学校歯科保健活動
学校保健の意義
学校保健とは、幼児・児童生徒及び学生並びに教職員の生涯にわたる健康づくりとその保持増進をはかり、学校教育の目的を達成するために営まれる各種の教育活動です。
したがって、教育のねらいに即した活動であることが強調されており、学校保健を推進することによって、学校教育の円滑な実施と成果が確保されます。

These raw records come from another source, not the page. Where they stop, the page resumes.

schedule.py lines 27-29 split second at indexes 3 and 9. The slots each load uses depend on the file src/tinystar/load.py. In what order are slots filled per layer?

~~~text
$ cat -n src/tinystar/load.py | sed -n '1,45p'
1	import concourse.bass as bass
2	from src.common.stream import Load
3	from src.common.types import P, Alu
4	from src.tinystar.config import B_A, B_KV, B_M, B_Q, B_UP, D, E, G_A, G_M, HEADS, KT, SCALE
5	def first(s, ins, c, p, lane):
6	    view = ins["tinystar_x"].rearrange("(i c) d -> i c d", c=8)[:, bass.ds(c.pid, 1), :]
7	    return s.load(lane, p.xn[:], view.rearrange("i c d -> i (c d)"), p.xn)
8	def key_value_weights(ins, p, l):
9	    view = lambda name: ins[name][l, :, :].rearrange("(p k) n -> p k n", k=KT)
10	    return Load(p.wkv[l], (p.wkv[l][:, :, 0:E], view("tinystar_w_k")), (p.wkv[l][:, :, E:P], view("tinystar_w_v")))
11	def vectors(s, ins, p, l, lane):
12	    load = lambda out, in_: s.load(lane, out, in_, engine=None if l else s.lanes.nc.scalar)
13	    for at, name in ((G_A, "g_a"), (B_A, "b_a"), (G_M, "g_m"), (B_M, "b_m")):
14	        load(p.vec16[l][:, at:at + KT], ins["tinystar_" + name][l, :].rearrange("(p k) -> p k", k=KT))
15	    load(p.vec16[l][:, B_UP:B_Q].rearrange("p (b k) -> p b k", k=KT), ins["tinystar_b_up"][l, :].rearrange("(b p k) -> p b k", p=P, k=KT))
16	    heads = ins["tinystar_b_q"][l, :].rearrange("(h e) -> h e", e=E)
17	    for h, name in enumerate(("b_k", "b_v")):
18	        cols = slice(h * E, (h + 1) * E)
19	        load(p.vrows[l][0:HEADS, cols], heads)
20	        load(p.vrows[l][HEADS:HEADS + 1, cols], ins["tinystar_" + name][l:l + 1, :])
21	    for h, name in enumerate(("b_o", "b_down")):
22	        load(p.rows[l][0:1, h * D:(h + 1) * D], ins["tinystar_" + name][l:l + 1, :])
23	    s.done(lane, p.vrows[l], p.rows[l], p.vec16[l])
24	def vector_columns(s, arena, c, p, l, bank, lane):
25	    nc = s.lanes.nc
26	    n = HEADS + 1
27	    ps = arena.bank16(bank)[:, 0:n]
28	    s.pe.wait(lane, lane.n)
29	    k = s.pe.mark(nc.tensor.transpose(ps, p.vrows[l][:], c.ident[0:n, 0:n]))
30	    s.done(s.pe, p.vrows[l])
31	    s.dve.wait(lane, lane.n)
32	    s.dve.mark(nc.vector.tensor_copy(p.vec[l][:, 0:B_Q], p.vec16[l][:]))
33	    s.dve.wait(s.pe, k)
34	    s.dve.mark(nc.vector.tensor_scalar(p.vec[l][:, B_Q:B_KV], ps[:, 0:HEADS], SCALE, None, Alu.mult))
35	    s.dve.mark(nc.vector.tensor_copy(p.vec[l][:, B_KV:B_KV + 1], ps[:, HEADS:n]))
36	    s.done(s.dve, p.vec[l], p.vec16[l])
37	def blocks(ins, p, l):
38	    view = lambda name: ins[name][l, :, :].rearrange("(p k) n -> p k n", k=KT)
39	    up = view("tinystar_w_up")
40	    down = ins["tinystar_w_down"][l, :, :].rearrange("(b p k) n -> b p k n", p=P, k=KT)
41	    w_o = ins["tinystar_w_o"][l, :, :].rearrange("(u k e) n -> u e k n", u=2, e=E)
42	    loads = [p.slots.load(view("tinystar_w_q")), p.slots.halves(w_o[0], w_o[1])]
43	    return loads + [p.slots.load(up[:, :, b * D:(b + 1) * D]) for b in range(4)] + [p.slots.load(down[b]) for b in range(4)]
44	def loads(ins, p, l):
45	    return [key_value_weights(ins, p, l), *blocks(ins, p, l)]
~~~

人の生涯にわたる健康づくりは、幼児期のように自らの健康がおおむね保護者等の手にゆだねられ管理されている「他律的健康づくり」の時期から、成人期以降の自らの思考・判断により意志決定や行動選択による「自律的な健康づくり」へと移行していかなければなりません。その大切な転換期が学齢期(図1)です。換言すれば、歯・口の健康づくりを含む学校における健康教育の在り方が、国民の一生の健康づくりの方向や質を決定するといえ、それだけに学校における健康教育を一層重視する必要です。

学校歯科保健活動(歯・口の健康づくり)
の意義
一般に健康そのものに対する興味や認識が低い子どもに、病気の実体が見えない生活習慣病を理解させることは容易ではありません。このことから、鏡を見ることによって体の状態や変化を直接的に観察することができる歯や口は、極めて貴重な学習材(教材)となりうるのです。歯垢(プラーク)が付着して発生した歯肉炎は、適切な歯みがきで短期間に改善します。このような経験は、「自分の体は、自分で気を付けて、大切にすれば応えてくれる」という極めて重要な実感を与えてくれます。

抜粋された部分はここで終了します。